In this work, an international group of researchers coordinated by Antonio Torroni of the University of Pavia in Italy performed a detailed mitochondrial genome analysis of a poorly characterized lineage known as C1d. Mitochondrial DNA (mtDNA) is passed down through the maternal lineage, and mtDNA sequence markers are extremely useful tools for mapping ancestry. Similar to other haplogroups that were among the first to arrive in North America, C1d is distributed throughout the continent, suggesting that it may have been also present in the initial founding populations. However, C1d has not been well represented in previous genetic analyses, and the estimated age of approximately 7,000 years, much younger than the other founding haplogroups, was likely inaccurate.

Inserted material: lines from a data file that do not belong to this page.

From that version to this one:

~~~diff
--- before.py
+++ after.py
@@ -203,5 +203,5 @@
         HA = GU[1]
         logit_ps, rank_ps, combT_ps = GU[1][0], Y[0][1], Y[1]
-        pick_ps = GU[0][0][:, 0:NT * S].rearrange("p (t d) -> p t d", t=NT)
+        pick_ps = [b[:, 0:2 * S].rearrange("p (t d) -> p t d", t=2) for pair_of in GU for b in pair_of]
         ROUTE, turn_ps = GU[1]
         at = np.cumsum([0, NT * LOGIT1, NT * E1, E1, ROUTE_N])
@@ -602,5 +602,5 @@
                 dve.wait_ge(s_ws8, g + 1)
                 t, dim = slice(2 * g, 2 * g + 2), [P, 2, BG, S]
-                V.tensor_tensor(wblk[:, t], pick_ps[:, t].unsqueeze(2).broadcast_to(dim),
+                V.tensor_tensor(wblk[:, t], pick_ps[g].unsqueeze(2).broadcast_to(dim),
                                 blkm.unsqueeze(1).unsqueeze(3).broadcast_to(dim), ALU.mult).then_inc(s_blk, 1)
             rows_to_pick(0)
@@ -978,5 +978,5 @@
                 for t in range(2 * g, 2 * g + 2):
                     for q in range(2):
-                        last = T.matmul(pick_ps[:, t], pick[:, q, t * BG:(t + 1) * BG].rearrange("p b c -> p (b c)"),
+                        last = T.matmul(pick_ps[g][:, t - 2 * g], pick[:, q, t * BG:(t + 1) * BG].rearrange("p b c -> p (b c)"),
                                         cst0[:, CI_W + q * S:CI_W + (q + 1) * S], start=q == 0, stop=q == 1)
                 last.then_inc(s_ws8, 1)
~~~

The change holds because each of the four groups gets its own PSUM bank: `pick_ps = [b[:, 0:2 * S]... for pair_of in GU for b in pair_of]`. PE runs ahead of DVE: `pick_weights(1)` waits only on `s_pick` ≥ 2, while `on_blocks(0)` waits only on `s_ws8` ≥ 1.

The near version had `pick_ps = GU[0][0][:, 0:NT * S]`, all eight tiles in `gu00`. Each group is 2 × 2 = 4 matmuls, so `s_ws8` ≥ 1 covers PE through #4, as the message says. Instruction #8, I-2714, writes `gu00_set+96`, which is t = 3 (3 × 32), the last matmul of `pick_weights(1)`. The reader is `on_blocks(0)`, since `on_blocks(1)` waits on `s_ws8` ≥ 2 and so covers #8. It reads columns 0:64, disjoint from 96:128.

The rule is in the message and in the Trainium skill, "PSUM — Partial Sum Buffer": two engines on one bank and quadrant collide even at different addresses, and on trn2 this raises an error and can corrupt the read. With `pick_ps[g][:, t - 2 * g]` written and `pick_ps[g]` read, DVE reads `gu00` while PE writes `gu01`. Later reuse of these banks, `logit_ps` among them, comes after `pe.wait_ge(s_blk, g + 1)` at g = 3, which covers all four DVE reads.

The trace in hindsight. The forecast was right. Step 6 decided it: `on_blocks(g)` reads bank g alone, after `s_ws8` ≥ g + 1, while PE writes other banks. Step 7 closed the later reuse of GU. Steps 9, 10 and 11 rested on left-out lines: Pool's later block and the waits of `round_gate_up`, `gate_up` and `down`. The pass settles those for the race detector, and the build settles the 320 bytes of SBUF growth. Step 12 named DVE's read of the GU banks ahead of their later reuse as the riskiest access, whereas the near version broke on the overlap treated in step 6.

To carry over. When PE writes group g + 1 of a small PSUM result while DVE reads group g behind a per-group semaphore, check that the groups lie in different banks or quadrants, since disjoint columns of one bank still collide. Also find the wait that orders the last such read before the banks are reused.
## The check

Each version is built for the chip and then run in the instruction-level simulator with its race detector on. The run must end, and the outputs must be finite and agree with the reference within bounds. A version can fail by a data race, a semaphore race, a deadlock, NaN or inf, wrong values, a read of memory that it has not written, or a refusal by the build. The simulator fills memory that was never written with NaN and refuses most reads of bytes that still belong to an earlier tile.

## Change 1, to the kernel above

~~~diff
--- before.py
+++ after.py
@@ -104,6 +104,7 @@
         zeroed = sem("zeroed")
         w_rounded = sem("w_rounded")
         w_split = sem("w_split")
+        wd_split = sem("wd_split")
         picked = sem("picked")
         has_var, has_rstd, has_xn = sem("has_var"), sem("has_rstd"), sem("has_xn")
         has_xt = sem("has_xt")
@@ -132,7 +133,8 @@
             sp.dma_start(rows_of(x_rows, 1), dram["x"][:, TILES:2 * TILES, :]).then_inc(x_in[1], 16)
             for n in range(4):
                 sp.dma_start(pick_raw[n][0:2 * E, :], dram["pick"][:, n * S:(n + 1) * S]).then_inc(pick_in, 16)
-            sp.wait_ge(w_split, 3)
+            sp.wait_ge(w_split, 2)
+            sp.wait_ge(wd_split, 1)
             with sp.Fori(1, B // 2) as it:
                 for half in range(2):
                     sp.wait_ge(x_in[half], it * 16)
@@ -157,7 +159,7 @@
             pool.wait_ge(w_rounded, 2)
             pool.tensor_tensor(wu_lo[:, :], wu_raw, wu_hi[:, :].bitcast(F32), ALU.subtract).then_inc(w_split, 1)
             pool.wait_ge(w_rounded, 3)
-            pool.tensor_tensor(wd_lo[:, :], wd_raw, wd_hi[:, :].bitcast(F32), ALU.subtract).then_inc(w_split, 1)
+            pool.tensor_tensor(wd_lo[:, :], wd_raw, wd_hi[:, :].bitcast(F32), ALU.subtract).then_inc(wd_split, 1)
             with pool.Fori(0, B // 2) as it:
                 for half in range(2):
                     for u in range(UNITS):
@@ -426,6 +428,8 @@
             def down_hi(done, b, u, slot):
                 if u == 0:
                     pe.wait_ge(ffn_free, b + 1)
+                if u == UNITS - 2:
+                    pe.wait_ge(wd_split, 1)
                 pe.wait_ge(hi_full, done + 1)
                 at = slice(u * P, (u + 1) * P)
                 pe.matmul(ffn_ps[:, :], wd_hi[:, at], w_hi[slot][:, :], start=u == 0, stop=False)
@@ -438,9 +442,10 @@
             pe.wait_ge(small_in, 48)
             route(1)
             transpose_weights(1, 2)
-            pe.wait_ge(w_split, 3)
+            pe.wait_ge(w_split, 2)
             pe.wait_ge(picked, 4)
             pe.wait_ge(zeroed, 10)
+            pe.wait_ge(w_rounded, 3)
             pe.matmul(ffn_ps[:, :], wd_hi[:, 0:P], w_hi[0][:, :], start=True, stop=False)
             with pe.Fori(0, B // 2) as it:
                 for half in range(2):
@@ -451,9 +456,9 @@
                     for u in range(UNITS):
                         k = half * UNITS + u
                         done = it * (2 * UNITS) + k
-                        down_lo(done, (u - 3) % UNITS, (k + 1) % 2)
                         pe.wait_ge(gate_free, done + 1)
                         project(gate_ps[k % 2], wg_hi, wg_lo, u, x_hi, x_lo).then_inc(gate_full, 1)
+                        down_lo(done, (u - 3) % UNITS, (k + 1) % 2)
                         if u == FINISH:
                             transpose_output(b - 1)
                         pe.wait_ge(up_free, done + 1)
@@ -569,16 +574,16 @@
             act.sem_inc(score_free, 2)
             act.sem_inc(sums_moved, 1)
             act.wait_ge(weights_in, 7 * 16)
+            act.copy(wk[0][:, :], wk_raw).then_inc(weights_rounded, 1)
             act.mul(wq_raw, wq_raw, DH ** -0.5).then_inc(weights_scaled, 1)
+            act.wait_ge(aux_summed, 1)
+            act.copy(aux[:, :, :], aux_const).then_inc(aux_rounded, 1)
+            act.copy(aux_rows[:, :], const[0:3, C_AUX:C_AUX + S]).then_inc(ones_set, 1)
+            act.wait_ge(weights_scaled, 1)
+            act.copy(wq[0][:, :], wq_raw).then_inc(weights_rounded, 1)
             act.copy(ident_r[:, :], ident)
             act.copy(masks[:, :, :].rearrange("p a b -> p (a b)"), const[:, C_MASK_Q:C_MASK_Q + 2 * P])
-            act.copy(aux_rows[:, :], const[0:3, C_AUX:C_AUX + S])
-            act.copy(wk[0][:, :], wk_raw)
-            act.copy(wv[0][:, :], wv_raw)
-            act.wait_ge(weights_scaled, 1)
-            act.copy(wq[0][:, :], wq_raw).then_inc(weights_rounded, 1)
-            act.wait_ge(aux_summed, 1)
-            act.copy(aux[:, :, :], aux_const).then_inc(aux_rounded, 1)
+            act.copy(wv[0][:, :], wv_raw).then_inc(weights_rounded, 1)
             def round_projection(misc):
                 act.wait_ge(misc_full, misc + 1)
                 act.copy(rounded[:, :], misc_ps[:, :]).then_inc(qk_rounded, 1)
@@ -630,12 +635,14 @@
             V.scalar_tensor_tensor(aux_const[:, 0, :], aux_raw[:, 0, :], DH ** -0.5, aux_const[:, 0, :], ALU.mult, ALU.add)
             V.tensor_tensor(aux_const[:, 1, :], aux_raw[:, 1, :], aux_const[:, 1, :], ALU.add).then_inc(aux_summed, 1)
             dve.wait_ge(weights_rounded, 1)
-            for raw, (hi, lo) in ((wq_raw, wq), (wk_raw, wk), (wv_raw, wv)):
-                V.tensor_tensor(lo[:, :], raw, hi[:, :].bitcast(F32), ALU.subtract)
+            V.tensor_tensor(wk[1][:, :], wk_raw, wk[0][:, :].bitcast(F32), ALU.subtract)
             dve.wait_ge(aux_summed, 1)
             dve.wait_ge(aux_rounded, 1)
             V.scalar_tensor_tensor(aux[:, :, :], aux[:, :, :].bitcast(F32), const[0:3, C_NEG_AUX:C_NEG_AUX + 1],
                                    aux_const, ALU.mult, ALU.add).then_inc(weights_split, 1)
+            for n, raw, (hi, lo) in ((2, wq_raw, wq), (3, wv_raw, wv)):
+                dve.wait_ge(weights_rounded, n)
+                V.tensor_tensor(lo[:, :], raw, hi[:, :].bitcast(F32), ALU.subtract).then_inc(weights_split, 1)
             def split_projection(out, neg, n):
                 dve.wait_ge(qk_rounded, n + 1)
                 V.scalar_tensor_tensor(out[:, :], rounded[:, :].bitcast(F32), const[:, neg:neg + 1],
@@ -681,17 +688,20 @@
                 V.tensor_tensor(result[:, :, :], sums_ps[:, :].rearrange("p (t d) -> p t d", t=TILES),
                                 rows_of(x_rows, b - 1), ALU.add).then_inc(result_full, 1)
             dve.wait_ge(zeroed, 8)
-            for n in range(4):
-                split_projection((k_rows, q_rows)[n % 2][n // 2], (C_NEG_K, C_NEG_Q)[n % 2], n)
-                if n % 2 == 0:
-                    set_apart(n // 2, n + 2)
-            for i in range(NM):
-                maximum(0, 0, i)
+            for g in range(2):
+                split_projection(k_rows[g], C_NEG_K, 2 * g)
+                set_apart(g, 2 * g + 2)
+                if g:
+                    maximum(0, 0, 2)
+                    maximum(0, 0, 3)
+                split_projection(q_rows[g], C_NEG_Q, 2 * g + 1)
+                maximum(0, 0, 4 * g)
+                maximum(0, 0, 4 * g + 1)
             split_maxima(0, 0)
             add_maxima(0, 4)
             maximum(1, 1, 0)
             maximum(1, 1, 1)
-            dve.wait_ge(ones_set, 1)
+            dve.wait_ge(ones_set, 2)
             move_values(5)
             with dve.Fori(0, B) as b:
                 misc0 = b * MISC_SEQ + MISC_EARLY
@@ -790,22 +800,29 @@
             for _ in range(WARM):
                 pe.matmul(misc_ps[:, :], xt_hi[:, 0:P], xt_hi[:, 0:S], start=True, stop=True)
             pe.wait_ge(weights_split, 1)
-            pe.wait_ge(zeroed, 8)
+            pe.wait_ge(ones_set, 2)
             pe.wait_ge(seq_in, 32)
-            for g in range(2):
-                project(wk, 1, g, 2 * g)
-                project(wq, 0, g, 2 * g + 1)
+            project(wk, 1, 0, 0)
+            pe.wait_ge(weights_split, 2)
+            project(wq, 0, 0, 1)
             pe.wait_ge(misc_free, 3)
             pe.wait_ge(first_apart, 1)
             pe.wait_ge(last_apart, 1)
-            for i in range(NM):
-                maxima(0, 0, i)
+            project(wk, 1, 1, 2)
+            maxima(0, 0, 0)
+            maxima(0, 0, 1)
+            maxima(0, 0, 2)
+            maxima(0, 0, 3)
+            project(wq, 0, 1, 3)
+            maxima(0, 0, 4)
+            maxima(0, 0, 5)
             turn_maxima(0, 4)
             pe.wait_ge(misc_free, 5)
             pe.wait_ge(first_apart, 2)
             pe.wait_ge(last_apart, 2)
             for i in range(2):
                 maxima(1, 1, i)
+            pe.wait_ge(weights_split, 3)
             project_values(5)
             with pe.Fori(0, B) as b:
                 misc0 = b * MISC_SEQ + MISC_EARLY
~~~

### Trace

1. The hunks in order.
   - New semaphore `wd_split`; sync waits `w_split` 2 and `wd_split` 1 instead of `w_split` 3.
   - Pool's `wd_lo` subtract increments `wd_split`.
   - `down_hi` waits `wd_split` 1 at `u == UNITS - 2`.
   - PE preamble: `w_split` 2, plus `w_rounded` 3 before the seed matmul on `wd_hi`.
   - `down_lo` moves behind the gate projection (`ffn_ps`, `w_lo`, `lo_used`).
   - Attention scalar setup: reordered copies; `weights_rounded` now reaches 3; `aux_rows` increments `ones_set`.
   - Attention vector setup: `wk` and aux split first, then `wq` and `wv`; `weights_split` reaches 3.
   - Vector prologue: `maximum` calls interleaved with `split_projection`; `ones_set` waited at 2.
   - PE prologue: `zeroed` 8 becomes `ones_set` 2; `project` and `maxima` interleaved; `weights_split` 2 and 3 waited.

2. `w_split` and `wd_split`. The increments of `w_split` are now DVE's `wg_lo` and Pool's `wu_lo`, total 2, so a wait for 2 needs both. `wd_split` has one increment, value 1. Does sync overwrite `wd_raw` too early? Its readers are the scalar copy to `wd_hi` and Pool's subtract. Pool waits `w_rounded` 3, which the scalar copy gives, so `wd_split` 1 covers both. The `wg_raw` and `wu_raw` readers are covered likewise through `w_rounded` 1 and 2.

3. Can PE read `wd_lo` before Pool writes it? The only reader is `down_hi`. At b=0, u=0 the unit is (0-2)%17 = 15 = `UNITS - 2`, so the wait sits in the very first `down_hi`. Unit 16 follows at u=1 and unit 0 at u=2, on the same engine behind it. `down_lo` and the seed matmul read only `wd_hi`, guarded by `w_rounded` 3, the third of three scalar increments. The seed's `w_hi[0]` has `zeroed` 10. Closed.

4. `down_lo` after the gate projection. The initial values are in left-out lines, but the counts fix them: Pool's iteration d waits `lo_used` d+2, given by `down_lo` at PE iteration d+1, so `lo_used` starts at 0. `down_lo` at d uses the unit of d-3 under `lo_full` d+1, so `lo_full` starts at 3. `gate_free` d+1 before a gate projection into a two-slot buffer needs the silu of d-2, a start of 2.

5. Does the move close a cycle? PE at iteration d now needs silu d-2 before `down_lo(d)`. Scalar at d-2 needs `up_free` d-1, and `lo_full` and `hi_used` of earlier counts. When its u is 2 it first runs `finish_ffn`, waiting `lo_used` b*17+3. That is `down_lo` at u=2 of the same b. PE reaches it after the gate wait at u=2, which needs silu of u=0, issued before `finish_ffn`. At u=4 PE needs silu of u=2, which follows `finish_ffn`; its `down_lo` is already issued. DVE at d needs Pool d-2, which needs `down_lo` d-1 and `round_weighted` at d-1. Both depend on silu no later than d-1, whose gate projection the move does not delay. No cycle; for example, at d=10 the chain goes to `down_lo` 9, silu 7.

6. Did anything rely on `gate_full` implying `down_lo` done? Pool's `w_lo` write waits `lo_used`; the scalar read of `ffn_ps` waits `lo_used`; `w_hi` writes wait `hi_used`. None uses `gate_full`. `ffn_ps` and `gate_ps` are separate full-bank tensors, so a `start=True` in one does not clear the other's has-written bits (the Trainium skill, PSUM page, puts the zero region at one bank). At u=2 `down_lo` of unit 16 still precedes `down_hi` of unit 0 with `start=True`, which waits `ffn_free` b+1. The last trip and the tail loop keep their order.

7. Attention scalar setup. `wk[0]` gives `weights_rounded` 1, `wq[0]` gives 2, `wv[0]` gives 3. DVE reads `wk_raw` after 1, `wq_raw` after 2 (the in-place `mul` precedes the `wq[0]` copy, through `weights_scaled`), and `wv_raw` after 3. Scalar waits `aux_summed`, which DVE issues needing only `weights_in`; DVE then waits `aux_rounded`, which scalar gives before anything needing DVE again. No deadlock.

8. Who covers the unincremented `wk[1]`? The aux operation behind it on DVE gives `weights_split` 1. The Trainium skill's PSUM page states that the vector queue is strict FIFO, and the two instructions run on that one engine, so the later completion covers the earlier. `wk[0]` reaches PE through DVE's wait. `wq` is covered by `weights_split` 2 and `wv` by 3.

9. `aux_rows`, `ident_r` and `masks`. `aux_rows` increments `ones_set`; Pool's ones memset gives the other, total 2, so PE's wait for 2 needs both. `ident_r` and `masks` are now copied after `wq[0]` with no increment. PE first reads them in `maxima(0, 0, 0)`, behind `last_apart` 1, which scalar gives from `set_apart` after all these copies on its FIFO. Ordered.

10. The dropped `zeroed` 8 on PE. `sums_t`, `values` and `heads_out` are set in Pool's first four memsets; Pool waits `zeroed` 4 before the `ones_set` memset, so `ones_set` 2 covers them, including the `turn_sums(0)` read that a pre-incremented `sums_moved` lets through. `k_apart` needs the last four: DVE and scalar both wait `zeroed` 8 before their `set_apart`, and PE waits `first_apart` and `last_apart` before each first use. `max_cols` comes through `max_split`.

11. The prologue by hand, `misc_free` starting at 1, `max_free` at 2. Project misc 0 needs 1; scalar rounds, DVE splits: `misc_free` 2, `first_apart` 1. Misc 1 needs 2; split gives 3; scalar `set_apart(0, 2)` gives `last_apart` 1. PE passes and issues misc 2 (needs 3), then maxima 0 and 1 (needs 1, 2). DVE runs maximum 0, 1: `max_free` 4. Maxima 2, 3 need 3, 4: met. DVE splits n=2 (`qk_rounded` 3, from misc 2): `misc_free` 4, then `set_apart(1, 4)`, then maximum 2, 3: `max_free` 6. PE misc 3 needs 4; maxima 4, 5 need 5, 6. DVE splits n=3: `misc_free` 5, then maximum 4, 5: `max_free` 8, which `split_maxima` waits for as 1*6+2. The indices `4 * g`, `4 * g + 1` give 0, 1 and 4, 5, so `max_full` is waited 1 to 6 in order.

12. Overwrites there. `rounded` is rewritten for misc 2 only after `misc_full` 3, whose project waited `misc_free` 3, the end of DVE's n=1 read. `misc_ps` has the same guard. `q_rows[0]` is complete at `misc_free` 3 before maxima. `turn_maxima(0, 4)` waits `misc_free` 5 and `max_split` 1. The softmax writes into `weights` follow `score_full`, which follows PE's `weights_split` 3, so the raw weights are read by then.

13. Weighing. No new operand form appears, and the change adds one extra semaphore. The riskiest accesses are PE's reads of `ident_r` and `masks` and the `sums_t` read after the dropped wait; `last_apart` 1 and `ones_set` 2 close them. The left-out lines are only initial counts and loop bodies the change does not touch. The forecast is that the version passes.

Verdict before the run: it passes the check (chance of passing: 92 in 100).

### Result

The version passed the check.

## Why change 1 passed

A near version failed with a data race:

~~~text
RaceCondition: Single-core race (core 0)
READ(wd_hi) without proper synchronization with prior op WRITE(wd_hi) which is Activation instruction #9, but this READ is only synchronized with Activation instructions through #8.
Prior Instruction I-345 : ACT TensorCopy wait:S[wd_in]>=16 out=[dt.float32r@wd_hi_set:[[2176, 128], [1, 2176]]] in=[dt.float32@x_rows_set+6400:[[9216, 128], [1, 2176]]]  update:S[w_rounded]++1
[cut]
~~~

To resolve these inconsistent lines of evidence, the group sequenced and analyzed 63 C1d mtDNA genomes from throughout the Americas. This high-resolution study not only confirmed that C1d was one of the founding lineages in North America 15,000 to 18,000 years ago, but revealed another critical insight. "These first female American founders carried not one but two different C1d genomes," said Ugo Perego of the Sorenson Molecular Genealogy Foundation and primary author of the study, "thus further increasing the number of recognized maternal lineages from Beringia."

These findings raise the number of founding maternal lineages in North America to fifteen. Furthermore, this work emphasizes the critical need for comprehensive analysis of relevant populations to gather a complete picture of migratory events.

Alessandro Achilli of the University of Perugia, a coauthor of the report, suggests that the number of distinct mitochondrial genomes that passed from Asian into North America is probably much higher. "These yet undiscovered maternal lineages will be identified within the next three to four years," Achilli noted, "when the methodological approach that we used in our study will be systematically applied."